▶ _Description of the task_
Every line containing "concourse" should be copied out. Go through the entries and find them.
*** Block opens ***
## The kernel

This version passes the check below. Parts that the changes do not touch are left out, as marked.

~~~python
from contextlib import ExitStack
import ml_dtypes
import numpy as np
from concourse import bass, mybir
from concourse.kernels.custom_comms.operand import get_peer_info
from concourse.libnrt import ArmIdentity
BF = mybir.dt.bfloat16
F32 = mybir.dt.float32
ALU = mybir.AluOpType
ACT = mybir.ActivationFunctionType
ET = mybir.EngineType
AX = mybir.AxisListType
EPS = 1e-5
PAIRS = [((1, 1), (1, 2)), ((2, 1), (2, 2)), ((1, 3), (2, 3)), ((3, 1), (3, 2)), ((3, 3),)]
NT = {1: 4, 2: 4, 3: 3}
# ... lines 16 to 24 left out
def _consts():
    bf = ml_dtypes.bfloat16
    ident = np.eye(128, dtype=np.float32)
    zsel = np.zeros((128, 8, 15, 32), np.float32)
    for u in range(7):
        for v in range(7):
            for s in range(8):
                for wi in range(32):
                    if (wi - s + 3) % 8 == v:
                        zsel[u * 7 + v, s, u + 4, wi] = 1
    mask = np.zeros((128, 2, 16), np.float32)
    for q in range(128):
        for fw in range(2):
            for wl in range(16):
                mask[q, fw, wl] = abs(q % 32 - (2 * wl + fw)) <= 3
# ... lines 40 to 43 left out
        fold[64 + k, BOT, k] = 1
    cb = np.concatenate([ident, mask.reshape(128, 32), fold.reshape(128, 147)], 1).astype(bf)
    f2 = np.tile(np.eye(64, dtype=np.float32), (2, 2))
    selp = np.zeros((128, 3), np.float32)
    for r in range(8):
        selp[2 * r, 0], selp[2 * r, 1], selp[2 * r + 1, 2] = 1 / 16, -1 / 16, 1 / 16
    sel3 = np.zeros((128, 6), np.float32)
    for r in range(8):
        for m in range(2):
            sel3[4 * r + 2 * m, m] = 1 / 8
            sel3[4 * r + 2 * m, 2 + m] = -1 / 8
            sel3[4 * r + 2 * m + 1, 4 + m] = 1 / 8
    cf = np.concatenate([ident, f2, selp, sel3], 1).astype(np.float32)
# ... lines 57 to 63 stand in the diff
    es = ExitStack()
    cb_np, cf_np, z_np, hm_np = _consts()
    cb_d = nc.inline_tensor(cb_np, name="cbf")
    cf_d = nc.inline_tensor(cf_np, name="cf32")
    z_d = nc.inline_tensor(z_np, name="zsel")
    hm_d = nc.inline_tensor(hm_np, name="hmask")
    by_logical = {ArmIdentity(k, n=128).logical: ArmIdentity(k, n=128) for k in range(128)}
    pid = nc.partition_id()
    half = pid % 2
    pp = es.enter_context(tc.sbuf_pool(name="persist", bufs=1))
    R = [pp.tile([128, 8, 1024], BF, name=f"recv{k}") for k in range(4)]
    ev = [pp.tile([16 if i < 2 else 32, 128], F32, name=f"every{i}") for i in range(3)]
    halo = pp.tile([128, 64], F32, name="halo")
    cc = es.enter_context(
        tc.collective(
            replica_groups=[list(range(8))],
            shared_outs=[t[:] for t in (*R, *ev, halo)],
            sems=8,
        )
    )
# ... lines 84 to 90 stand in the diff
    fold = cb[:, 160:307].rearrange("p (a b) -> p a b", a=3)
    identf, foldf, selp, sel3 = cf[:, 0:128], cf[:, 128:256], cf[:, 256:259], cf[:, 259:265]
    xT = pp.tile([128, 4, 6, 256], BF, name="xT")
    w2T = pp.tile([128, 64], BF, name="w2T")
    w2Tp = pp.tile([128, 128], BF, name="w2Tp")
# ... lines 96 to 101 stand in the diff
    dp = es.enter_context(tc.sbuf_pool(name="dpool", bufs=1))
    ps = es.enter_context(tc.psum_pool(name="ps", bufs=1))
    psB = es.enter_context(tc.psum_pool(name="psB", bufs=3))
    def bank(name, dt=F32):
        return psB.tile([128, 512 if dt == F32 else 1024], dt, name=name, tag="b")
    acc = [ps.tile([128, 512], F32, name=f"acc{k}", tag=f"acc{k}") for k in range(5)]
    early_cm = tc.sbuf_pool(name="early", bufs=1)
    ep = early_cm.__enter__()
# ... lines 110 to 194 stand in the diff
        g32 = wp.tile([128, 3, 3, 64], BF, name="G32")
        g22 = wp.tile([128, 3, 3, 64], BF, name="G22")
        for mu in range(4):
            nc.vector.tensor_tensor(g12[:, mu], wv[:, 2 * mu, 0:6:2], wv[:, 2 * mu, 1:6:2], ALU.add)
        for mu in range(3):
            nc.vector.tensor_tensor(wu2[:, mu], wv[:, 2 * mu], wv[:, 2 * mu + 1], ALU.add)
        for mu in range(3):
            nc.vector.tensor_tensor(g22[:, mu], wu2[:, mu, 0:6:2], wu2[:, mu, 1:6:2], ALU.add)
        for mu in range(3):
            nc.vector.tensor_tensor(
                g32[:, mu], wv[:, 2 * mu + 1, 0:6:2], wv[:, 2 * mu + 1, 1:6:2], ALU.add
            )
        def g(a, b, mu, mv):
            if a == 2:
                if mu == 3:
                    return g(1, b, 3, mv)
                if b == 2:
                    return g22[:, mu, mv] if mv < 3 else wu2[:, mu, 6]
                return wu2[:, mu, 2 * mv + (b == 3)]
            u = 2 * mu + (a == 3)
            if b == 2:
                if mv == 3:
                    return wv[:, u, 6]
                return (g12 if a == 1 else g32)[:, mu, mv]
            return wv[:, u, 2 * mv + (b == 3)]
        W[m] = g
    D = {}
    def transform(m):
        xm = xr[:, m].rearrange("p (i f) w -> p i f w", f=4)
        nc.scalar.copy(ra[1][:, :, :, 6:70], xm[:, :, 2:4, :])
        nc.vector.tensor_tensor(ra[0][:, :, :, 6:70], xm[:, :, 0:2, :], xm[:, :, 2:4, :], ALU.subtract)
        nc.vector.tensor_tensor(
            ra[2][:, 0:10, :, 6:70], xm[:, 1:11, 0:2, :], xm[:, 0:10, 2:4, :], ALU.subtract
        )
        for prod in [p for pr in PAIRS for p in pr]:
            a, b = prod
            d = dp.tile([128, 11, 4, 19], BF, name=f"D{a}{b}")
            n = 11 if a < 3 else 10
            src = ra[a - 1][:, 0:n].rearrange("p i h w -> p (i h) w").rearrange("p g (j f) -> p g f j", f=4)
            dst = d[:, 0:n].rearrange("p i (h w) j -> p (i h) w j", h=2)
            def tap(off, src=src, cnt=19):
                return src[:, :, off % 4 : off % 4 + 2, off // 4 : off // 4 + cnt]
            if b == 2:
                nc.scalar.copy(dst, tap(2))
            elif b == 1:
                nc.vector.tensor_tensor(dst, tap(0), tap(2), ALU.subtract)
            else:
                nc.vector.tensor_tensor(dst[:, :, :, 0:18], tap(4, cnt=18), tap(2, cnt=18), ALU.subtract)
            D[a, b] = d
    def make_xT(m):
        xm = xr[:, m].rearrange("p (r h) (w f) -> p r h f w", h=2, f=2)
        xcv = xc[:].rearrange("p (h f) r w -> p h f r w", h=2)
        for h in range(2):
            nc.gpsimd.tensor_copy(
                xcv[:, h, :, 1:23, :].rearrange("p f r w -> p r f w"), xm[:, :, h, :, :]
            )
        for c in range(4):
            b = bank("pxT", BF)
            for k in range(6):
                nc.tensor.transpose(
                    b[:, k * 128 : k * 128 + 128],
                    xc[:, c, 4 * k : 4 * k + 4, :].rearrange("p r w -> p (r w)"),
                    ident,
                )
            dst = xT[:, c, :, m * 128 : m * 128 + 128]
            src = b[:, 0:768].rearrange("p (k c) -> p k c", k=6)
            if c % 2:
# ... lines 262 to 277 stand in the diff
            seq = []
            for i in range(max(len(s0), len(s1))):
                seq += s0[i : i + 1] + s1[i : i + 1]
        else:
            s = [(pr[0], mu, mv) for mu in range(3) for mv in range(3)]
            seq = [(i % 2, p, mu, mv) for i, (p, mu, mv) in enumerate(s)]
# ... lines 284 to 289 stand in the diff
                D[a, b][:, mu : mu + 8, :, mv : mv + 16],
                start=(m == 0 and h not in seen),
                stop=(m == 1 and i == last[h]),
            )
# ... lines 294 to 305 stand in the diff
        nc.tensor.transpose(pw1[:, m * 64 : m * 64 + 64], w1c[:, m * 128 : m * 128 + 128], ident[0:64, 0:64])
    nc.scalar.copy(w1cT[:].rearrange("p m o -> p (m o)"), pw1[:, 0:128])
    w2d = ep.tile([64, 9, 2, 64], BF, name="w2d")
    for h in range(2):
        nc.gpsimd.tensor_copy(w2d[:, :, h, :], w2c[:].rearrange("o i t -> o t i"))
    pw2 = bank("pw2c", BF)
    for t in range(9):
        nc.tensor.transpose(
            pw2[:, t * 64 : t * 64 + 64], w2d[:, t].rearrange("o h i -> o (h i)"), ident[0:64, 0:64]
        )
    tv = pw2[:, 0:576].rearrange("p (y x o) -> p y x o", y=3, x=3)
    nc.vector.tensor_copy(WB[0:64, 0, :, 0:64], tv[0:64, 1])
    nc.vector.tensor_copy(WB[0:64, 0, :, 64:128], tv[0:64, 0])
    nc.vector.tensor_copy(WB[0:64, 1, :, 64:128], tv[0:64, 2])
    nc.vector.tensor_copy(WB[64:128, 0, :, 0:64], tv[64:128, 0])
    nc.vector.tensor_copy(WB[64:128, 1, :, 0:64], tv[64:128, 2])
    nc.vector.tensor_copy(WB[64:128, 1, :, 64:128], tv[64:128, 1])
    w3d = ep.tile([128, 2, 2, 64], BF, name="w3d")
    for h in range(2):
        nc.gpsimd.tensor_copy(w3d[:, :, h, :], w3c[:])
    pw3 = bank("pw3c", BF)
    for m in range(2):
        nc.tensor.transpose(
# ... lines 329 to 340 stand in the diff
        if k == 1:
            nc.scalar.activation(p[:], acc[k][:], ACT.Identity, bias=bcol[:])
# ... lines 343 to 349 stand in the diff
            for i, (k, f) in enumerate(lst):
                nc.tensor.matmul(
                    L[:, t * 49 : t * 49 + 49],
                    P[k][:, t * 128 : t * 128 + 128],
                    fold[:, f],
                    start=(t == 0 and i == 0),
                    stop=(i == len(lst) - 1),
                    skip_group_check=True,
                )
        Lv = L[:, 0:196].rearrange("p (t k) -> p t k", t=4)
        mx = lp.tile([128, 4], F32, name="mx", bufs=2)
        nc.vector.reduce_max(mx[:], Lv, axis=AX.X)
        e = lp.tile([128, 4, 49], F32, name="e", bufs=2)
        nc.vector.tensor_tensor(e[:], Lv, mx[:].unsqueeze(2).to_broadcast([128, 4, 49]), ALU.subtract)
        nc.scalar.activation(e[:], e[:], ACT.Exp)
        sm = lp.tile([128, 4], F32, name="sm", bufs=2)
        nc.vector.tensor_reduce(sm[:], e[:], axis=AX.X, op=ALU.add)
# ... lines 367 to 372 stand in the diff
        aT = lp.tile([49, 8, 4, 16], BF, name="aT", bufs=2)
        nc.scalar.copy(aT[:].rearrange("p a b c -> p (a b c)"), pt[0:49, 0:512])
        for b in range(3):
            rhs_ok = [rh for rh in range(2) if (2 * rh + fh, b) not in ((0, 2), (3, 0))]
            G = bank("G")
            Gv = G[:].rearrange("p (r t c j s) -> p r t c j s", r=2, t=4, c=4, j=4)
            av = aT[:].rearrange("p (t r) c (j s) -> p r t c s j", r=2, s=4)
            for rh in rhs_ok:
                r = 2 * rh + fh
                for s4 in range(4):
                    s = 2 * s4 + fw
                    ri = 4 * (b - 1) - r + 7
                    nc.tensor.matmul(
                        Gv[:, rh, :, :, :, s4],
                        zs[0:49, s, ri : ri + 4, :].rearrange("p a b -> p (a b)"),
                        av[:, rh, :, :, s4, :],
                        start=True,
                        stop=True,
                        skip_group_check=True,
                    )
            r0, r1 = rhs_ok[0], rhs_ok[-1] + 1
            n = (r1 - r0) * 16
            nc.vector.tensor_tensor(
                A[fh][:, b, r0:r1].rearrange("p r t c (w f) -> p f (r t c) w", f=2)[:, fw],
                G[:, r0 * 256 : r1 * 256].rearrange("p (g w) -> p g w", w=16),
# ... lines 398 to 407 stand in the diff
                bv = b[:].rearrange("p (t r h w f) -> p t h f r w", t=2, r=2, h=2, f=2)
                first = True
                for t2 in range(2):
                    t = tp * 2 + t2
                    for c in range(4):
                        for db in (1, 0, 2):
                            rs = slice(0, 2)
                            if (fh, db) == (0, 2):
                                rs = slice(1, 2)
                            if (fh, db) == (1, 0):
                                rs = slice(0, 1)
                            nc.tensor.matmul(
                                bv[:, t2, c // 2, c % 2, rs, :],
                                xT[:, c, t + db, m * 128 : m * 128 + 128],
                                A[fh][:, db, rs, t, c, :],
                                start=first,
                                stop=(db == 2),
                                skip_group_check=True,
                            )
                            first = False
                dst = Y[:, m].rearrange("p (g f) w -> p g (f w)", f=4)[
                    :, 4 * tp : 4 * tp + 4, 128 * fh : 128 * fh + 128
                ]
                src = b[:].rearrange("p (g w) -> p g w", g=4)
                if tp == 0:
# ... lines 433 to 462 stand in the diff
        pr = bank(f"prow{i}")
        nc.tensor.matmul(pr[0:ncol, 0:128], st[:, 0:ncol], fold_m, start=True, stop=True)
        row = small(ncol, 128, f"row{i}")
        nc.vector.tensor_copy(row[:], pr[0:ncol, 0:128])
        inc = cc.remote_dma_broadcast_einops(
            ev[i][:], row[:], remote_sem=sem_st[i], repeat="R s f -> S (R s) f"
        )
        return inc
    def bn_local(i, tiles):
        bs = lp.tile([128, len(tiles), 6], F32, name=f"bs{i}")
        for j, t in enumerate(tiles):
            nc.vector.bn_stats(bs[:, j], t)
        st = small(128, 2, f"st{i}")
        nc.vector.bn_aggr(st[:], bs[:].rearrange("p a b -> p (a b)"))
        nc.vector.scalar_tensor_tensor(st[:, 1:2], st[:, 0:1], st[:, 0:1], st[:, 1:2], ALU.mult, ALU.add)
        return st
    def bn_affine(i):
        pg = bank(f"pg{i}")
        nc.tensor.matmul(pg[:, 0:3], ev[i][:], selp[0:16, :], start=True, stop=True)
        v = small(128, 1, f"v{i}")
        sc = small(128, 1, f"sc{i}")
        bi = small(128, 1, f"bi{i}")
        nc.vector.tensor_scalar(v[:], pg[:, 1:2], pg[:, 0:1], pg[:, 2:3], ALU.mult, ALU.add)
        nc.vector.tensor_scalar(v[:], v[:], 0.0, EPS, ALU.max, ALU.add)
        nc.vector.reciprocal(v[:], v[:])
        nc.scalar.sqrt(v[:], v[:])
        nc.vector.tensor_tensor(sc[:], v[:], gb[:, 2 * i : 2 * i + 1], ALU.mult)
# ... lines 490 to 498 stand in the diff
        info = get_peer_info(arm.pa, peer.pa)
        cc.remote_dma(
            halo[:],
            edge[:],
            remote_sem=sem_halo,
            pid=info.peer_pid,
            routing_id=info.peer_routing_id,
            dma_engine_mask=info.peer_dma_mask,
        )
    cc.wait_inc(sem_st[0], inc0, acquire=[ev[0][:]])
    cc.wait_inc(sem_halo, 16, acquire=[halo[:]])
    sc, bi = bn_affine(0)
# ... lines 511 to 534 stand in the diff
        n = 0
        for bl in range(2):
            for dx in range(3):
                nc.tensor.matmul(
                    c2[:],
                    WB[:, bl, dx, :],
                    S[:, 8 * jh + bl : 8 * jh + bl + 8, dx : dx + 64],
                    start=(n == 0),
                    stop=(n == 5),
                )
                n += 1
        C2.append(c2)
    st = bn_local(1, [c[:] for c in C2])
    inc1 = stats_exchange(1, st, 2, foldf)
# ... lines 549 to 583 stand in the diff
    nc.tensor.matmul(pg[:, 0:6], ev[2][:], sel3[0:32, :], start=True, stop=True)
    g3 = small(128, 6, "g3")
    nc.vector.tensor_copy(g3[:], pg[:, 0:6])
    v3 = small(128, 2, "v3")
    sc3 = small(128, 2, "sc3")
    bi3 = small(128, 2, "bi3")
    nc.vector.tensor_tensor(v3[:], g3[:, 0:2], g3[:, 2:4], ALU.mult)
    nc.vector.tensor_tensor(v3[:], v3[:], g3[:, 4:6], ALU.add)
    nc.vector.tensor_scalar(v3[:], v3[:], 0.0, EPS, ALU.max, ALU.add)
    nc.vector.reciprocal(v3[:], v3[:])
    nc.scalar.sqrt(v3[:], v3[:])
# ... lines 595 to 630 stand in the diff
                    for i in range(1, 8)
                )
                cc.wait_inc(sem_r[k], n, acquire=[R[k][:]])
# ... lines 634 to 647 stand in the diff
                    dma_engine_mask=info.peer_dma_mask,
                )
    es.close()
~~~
*** Block closes ***
▶ _Expected output_
from concourse import bass, mybir
from concourse.kernels.custom_comms.operand import get_peer_info
from concourse.libnrt import ArmIdentity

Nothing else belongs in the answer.